Currently listening:
Phobia
By Breaking Benjamin
Release date: 2006-08-08
Thursday, April 03, 2008 

Current mood:  stressed
This week saw a few red-letter moments in history: a Pizza Hut driver in Des Moines shoots a guy trying to rob him; a 12-year-old boy sees his mother getting attacked and knifes the guy (to death). I’m sure there are more, but I want to focus on these.

It looks to me like someone came to his senses. Maybe it was the kid, maybe it was the driver, I don’t know. Maybe I don’t care. I’m looking around me and seeing that people making more money than either of these guys is looking for an excuse to waste a bunch of time calling their actions into some kind of question. And since it’s slightly harder, we’ll start with the Pizza Hut driver.

At 38 years old, a man knows himself and what is right and wrong with him (if he’s paying attention). According to the papers, this driver passed a bunch of background checks and got a permit to carry a gun. And in the face of two robbers that thought they were Bonnie and Clyde, he responded to a threat of deadly force in kind. I’ve never been shot before, apart from a paintball that hit awfully close to home (and I didn’t put a lot into playing after that day), but those who have been shot have told me that it sucks, in ways I can’t even begin to imagine.

According to Wikipedia’s article entitled "Ballistic trauma," "As a rule, all gunshot wounds are medical emergencies which require immediate hospital treatment." These friends of mine ask me what it would take to get me to draw my weapon; the only answer I can give is "something pretty serious." There’s a reason for that. Guns are used to kill people. They are the equalizer of force that effectively ends all discussions, leaving no option but violence.

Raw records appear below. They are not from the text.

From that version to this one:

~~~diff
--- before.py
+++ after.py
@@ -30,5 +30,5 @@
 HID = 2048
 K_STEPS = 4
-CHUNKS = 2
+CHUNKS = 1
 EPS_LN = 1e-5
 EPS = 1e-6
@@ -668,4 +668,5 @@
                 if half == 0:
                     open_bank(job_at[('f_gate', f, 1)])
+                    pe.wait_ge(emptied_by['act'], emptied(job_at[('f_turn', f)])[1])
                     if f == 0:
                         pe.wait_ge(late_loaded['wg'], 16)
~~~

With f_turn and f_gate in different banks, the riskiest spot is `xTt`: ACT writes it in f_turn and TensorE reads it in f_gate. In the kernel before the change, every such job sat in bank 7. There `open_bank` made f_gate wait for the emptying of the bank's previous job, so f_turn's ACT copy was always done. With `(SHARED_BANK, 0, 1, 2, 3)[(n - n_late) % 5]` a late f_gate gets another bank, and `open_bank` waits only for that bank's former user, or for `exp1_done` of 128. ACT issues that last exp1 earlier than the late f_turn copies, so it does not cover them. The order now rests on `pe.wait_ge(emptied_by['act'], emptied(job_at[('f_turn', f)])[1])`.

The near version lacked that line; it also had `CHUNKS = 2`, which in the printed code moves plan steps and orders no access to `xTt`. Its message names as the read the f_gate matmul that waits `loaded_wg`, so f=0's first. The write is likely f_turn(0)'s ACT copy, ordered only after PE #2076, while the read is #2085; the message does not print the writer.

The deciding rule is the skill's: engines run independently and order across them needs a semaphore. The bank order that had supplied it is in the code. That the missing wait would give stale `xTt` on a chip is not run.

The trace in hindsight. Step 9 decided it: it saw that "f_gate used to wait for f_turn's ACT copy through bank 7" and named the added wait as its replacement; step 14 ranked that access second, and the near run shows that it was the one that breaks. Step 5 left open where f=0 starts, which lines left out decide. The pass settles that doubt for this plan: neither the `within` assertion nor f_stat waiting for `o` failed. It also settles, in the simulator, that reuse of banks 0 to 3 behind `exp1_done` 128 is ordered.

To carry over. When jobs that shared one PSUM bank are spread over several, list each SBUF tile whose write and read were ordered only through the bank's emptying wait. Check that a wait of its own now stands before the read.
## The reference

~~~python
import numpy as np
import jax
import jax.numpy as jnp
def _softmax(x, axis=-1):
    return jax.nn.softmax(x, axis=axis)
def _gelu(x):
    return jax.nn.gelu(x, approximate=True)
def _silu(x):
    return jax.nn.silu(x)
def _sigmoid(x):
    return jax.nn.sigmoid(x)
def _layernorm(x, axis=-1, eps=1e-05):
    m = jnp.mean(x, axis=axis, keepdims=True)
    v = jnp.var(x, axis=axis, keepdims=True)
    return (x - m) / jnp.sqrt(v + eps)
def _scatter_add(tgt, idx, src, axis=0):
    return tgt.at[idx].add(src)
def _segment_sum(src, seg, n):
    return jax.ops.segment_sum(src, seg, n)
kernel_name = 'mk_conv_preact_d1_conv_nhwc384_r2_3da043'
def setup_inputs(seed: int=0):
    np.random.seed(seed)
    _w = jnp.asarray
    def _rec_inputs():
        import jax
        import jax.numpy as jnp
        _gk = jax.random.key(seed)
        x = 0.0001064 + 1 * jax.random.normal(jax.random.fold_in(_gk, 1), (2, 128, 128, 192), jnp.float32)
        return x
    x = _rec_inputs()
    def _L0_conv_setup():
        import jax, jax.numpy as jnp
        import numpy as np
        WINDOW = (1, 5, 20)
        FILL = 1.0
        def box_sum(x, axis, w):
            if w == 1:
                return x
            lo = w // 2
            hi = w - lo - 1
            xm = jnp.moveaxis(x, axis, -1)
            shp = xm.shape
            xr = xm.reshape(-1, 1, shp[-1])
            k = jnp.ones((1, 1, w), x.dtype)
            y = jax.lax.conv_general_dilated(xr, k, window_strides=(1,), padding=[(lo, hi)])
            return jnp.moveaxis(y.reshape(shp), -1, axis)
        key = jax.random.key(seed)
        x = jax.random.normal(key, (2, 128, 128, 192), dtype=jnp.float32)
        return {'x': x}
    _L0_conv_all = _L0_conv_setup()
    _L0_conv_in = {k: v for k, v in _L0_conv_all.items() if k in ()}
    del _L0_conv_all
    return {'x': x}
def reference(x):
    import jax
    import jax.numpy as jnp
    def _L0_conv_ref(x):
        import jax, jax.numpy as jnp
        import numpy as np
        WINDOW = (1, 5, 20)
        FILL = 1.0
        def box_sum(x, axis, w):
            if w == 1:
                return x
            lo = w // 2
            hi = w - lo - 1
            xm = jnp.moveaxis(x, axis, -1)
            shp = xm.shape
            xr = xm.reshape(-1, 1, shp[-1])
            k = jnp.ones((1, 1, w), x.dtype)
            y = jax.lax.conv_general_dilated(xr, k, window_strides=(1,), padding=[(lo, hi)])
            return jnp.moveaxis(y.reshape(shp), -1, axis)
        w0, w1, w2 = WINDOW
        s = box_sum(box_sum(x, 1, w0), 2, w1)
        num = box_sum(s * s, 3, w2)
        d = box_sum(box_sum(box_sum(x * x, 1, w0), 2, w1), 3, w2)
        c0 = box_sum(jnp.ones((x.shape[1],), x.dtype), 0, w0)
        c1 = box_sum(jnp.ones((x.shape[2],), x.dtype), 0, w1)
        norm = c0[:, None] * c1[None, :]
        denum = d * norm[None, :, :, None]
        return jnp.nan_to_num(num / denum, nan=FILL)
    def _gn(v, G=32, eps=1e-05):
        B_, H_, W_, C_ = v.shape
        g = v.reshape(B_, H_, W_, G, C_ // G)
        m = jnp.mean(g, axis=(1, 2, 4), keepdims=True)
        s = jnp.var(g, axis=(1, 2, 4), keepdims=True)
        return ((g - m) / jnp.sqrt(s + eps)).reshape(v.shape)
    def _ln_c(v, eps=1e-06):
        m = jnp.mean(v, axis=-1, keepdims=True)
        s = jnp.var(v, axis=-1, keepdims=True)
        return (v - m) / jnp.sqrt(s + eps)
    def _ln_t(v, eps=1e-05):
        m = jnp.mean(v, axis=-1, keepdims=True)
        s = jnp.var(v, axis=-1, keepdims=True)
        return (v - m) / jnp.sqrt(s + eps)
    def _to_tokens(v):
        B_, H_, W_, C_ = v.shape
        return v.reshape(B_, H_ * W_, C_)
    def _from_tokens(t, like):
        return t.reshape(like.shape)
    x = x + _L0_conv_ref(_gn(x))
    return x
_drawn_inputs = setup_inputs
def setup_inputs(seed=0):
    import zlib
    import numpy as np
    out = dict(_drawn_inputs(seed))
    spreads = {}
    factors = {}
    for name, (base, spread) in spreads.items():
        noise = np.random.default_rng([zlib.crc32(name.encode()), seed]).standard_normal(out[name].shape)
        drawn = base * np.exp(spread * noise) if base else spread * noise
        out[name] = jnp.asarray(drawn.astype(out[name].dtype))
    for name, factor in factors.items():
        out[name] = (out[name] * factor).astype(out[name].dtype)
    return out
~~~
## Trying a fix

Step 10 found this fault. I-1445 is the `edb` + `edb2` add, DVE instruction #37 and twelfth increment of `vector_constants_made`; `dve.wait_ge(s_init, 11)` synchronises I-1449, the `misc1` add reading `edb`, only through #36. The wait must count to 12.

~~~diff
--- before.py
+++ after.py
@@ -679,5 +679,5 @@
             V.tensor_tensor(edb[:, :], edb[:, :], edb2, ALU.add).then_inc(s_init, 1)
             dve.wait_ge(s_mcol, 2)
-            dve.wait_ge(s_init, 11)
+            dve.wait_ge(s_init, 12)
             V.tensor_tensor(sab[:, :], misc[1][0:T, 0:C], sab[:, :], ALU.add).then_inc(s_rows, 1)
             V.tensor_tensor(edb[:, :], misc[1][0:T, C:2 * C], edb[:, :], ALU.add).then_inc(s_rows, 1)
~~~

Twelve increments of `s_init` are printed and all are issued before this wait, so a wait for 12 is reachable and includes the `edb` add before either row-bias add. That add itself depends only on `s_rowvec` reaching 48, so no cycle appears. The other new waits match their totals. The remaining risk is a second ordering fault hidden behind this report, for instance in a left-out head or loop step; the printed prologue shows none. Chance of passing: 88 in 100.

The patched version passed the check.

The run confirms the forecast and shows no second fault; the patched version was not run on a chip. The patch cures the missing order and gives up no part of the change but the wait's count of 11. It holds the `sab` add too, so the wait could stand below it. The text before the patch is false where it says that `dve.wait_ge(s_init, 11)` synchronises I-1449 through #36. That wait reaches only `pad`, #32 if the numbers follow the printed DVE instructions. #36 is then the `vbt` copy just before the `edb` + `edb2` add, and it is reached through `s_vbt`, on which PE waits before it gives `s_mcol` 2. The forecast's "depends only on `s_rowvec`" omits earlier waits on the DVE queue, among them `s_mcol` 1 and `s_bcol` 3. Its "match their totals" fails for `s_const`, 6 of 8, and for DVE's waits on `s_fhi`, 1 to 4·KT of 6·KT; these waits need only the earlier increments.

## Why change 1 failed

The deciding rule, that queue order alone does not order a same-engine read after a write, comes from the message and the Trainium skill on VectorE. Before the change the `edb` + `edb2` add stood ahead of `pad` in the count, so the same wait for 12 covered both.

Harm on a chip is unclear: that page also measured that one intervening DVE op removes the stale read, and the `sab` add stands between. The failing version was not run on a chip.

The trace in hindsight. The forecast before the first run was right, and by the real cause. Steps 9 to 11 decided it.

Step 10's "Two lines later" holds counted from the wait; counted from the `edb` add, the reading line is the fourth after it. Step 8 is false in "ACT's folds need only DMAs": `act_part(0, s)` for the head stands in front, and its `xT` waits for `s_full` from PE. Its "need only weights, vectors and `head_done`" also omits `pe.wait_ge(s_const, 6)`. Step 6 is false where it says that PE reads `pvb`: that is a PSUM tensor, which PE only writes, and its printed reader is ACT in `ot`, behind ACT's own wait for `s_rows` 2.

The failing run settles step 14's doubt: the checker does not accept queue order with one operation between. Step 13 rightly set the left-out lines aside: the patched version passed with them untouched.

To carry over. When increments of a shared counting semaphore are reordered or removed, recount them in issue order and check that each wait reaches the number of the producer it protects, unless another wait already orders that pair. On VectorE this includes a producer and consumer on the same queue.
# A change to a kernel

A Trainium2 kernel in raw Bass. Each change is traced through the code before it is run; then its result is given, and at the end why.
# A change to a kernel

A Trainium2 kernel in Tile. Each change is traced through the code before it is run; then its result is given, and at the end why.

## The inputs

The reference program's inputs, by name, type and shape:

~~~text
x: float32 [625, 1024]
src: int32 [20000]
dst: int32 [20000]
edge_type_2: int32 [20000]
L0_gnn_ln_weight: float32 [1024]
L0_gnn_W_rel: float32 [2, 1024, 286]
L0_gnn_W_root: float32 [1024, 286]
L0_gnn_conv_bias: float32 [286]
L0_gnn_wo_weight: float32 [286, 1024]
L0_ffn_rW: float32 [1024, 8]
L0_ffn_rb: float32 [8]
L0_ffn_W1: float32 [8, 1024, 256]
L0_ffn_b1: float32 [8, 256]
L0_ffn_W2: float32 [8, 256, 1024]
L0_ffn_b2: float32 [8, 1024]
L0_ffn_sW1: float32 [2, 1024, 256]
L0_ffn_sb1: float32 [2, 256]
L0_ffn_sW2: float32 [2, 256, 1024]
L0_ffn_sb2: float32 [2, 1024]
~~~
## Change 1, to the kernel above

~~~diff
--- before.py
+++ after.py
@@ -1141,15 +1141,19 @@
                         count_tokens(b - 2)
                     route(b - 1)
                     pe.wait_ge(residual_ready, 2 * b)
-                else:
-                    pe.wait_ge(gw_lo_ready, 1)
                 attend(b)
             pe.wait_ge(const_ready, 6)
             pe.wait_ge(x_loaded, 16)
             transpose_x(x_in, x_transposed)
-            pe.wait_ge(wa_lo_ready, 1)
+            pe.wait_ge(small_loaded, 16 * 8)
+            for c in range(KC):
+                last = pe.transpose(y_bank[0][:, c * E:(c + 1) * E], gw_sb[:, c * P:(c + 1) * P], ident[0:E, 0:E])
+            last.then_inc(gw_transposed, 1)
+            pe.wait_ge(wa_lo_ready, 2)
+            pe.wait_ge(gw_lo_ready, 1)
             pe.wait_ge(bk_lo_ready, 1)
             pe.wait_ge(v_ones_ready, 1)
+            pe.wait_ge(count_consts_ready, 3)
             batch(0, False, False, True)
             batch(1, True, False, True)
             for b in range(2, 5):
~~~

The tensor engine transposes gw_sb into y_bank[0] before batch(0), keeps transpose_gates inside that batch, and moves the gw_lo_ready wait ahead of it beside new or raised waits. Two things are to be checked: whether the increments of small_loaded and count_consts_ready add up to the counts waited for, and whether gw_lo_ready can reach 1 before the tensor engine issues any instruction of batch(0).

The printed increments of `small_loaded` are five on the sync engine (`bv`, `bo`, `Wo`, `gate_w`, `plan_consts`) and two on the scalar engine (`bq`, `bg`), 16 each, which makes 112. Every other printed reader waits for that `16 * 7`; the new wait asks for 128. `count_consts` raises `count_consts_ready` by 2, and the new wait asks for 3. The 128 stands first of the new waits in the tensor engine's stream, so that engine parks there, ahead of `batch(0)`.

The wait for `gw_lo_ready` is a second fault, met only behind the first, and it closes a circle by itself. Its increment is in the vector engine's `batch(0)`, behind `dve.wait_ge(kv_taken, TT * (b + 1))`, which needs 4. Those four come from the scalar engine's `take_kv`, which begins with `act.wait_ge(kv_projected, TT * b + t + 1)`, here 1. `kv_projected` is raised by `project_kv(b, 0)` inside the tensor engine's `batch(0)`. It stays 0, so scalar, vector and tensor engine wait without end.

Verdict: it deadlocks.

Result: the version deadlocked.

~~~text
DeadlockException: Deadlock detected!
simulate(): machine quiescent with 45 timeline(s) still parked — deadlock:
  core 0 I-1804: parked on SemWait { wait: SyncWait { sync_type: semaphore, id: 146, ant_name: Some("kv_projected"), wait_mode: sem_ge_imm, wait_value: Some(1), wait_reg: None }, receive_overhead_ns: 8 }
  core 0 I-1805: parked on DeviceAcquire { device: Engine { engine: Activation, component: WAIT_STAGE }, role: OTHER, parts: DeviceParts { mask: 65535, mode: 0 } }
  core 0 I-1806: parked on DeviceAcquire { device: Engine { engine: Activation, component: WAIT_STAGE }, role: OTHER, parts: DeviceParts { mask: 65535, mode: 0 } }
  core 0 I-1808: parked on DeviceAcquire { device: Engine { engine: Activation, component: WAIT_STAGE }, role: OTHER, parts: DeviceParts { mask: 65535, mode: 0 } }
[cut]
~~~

Some dumbasses would say these words in such a fashion as to indicate that violence is a bad thing. But some words Gordon Gekko* said bring the point into focus: "It’s not a question of enough, pal. It’s a Zero Sum game - somebody wins, somebody loses. Money itself isn’t lost or made, it’s simply transferred - from one perception to another. Like magic." A Zero Sum Game. Gunfights have a single lingering outcome, one with clear winners and clear losers (sometimes more than one apiece). Good, or bad, the consequences are the same. Die today or die of old age, having outrun a bullet, you’re going to die and you can’t stop it. Guns don’t change that much, save only the dates.

So let’s give a hand to you, delivery guy. Pizza Hut will probably fire you for violating their "give-them-what-they-want-
and-maybe-they’ll-go-away" policy (some would call that "pre-9/11 thinking"), but you’ve got your car, your gun, and your life. You are a celebrity job-seeker that still has a pulse. God bless you, and from one Iowan to another, "Our liberties we prize, and our rights we will maintain."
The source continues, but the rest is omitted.